Fast or beauty. Pick one.

(and I don't find the formula box 'beautiful' )

Ton

No free meal after all! At least there's Darin's Math Node to save development time...

Another major bug I found in the formula node. A program I have would nut run in LV 2011+. It would only run in pre 2011. I couldn't find out what was wrong, the results only gave NaN when in 2011+, but was OK in 2010. I eventually made a special "NaN finder" to track it down. The error was inside a formula node, and it was a major bug in LV. The formula node up and including 2010 did not work according to IEEE.

The function is z = (a/x)*exp(1/x) where a is a number from 0 to 1 (often, but not always 0) and x is a number from 0 - 1.5. When a = 0 the physical meaning should be z = 0. I thought this was mathematically correct because 0 * [any number ] = 0. In 2010 and earlier the result was 0 when a = 0 for any x (except x = 0), and everything was OK. The point is that this is not correct.

If x is less than approximately 0.00145, then exp(1/x) = Inf due to double precision.

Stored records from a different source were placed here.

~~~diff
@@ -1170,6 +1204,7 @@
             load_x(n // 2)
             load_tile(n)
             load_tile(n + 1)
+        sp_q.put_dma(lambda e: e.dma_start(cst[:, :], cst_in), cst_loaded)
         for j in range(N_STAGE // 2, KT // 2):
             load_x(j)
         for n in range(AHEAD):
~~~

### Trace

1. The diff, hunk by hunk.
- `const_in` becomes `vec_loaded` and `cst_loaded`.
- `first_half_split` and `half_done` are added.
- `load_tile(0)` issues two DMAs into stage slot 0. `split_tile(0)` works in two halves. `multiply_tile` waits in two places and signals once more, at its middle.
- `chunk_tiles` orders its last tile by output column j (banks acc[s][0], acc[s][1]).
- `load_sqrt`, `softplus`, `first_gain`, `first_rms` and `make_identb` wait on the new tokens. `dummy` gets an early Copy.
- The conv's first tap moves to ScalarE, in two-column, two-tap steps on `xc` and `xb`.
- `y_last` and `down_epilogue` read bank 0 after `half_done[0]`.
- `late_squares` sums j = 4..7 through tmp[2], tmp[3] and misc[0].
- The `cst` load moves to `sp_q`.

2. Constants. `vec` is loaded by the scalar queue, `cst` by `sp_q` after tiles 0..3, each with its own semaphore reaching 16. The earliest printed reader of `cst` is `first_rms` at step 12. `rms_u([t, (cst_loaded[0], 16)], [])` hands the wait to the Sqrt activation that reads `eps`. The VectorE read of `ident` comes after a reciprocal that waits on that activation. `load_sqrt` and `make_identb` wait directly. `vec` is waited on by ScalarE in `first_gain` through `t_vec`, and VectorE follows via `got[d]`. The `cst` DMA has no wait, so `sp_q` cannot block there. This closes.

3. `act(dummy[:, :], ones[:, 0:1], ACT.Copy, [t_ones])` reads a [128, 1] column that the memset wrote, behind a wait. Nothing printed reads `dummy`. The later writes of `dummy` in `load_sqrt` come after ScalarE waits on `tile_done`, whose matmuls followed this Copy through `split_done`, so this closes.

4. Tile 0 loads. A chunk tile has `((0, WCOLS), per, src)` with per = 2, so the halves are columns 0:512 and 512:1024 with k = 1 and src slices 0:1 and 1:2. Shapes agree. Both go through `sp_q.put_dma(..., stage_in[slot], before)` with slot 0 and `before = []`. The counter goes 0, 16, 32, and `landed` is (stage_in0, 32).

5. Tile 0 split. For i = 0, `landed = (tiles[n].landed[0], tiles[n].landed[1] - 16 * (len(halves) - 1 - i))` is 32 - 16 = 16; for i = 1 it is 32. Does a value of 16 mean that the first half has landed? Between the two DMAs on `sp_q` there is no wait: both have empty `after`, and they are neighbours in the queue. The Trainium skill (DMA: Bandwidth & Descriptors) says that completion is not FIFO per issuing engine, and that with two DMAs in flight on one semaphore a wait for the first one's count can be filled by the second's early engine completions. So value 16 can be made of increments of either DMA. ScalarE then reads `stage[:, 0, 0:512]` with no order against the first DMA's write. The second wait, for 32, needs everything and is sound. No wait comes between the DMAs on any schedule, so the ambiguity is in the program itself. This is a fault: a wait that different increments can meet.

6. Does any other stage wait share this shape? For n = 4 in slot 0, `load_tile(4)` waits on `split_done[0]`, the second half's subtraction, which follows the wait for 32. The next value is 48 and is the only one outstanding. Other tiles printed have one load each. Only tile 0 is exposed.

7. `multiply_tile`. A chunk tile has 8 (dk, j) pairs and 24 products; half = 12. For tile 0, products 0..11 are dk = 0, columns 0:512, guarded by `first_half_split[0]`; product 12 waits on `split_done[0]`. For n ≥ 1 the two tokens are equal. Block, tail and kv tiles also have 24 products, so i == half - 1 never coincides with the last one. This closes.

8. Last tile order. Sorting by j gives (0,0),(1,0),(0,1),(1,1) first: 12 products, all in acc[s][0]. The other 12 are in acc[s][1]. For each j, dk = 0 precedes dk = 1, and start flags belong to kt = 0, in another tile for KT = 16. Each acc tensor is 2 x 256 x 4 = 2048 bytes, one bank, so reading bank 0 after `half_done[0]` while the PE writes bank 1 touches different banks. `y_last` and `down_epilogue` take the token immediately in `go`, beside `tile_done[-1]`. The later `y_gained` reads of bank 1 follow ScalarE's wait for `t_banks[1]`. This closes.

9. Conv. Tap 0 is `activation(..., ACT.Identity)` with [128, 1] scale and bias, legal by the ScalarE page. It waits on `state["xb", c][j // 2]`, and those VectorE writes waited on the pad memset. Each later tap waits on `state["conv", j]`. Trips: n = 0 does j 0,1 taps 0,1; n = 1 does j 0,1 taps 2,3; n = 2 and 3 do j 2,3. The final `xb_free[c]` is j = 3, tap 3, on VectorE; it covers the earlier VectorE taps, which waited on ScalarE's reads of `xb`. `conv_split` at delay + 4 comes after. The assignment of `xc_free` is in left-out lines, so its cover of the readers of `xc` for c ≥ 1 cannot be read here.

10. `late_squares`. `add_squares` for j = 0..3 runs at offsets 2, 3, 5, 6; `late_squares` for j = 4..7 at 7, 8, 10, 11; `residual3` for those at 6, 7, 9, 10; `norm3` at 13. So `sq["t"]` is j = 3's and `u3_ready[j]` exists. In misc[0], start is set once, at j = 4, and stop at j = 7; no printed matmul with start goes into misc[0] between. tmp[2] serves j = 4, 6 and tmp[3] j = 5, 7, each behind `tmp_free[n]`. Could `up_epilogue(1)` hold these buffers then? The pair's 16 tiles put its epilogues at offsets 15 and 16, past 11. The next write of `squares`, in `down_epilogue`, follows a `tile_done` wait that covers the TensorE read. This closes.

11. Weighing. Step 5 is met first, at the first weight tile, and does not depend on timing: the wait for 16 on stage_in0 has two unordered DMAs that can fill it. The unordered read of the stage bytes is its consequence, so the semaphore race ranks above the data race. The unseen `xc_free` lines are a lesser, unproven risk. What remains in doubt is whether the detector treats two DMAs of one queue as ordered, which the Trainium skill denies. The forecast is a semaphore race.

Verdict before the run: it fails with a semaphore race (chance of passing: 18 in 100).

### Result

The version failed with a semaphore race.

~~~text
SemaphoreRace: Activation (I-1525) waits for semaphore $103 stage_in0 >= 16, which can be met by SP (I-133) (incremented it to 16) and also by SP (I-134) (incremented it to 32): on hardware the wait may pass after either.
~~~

Then z = 0 * Inf = NaN (According to IEEE) while formula node in 2010 gives z = 0. In 2011+ this is fixed and the formula node gives correct result, z = NaN. But I have seen no mention of this bug, and no mention that it is fixed. Another problem with this is that if the formula node only calculates z = a * x, and a is 0 and x is Inf, the result is NaN also in 2010. So what exactly is going on inside the formula nodes is a great mystery.

I've been through a simpler, yet very annoying bug at LV 2010 when NI released that feature that enabled us to directly wire error clusters to a boolean operator. In the first release, it would always return false at every FPGA VI, no matter the cluster value. At the same time, I had a C Series module with a clock problem and I couldn't track the underflow error. A very skilled NI Support guy found the bug after almost a week full of compiles and equivalent code replacements. After that, no more "new" LV before SP1, just like Windows releases...

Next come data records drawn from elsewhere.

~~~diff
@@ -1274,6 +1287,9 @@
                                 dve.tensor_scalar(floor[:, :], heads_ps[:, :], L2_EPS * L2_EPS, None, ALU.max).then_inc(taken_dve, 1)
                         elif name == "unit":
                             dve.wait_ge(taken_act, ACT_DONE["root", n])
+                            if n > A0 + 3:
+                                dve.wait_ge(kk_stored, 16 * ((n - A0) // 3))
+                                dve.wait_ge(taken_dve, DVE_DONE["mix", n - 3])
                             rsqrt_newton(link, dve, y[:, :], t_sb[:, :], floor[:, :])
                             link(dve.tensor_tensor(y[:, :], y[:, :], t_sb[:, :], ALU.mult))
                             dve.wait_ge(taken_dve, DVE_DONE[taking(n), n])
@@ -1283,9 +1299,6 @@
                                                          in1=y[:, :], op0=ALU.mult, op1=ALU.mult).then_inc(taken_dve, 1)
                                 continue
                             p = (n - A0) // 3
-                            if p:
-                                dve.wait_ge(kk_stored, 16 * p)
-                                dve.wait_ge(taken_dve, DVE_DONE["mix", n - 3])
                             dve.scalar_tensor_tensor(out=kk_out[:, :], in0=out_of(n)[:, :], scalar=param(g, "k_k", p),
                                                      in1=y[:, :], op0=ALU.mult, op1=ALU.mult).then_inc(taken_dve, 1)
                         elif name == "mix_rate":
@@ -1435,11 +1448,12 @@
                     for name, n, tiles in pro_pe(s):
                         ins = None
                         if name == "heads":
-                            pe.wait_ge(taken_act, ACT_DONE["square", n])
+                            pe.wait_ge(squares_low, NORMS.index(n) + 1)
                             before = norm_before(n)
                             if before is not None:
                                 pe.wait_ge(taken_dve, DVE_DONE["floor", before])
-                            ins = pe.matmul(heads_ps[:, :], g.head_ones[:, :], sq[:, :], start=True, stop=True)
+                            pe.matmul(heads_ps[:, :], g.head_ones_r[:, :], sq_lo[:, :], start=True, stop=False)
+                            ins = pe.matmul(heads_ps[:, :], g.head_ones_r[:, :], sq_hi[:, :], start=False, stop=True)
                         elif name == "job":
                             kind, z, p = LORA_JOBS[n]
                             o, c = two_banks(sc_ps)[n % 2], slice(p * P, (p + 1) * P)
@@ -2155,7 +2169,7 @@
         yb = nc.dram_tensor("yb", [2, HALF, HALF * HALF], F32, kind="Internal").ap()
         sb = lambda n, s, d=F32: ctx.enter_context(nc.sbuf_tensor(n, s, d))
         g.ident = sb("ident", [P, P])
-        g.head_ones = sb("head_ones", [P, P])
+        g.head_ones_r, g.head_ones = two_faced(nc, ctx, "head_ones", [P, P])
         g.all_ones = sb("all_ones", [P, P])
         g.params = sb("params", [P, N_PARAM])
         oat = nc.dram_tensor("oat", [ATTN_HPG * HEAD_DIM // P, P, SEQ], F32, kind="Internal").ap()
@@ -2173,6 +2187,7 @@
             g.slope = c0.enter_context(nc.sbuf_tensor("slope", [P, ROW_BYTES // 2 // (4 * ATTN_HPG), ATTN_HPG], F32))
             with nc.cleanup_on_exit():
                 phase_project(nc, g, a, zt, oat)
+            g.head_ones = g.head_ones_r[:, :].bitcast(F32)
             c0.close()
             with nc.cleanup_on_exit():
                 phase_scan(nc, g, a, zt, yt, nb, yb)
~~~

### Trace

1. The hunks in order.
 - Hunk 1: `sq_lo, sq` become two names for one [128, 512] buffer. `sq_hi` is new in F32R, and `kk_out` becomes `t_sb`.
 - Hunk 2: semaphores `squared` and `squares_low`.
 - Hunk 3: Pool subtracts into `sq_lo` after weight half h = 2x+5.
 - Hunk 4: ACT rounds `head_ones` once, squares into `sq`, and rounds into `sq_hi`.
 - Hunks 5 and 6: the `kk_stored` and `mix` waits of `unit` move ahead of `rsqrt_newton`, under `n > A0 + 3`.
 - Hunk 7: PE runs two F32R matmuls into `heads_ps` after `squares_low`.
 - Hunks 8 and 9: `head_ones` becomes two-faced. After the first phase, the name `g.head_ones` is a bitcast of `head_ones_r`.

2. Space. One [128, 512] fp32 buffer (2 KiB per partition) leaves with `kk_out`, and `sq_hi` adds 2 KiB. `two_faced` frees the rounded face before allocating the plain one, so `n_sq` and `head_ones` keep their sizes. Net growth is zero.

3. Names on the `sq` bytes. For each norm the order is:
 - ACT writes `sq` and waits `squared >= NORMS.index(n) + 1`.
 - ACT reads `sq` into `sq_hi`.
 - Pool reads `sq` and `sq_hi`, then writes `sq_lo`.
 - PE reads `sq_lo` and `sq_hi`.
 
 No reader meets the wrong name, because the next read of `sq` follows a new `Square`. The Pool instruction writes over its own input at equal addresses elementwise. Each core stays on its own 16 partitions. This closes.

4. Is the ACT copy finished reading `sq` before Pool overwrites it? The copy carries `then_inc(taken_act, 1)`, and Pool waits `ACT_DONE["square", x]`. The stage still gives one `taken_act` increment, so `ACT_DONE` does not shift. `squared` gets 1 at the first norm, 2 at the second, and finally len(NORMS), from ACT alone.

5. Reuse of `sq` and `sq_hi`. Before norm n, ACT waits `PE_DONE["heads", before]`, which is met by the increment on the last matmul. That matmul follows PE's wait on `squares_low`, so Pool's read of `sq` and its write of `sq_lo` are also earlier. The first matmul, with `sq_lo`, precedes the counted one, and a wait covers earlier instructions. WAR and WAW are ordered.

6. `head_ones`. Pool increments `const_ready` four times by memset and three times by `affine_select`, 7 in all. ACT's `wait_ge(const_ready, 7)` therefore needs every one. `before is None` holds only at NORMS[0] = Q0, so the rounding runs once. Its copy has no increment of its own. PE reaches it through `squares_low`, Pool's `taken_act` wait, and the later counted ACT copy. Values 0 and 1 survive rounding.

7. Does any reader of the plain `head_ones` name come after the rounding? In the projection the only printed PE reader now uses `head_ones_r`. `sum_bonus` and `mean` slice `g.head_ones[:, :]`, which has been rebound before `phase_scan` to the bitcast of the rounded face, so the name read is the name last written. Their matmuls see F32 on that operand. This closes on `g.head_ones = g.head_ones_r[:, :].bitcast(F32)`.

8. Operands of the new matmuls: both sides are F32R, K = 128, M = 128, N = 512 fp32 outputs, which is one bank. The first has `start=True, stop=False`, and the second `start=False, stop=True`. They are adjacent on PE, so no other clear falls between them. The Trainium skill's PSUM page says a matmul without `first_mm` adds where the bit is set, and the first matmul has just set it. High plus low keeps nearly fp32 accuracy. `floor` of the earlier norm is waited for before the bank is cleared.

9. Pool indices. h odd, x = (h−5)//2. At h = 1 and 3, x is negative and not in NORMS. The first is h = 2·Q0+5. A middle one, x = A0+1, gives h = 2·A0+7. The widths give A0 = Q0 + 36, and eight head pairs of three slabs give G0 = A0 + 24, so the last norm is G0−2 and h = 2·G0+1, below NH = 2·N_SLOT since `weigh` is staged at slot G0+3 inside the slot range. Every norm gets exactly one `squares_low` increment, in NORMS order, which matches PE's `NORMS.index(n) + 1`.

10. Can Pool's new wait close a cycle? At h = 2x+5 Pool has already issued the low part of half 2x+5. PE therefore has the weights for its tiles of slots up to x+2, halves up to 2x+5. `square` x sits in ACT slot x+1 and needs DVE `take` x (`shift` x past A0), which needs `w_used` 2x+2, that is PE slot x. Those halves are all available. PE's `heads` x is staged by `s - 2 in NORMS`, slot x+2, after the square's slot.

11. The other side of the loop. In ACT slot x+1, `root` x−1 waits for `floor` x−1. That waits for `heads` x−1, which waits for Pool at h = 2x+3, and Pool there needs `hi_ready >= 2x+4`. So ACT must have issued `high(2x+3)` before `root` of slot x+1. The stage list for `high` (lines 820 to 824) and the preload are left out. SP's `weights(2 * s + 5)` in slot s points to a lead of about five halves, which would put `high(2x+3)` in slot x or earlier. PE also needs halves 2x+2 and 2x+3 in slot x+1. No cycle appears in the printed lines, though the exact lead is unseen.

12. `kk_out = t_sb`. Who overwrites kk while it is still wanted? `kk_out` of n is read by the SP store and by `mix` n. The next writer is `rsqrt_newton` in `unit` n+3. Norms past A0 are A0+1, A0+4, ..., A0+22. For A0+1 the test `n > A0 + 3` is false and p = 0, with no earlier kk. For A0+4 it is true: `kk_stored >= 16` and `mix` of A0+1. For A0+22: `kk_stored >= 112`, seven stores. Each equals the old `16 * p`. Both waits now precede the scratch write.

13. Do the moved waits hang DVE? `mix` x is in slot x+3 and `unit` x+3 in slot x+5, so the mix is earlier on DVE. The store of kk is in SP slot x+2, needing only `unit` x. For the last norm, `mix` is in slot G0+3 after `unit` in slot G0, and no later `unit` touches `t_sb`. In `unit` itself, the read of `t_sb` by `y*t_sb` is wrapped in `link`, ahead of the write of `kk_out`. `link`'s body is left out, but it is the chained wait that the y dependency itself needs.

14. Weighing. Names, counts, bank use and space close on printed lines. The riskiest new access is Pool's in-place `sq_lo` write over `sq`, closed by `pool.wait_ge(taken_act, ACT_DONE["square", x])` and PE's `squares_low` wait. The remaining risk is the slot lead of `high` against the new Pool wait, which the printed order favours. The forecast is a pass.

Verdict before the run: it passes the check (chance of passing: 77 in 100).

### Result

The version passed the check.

There are several things you can do to that formula node. The last time I checked (some years back), the formula node does no optimizing at all. You have to do that manually. For instance, the pow function is slow in any language. x*x = pow(x,2) mathematically, but x*x is much faster, x*x*x is faster than pow etc, etc. I use an ancient Maple (Maple R4) for that. A hopefully faster, but mathematically equivalent, formula node would (or could) be something like:


t1 = alpha*dedys;

t4 = t1*(y-y*s);

t6 = w/b;

t7 = x-c;

t8 = s*s;

t14 = t7*t7;

A[0] = c-t4*t6*t7/t8;

A[1] = s-t4*t6*t14/t8/s;

A[2] = p-t1*t6*x;

A[3] = q-t1*t6;

[/CODE]

Where the array is your result from the formula. I had to use array only for Maple to work.

Yeah... I've forgotten about the lot of possible optimizations and redundancies inside the node. Anyways, after this topic, I'll save the formula nodes for only when performance is not so much of a concern or those meet-the-godsent-manager moments: "hey, your code is as messy as your table".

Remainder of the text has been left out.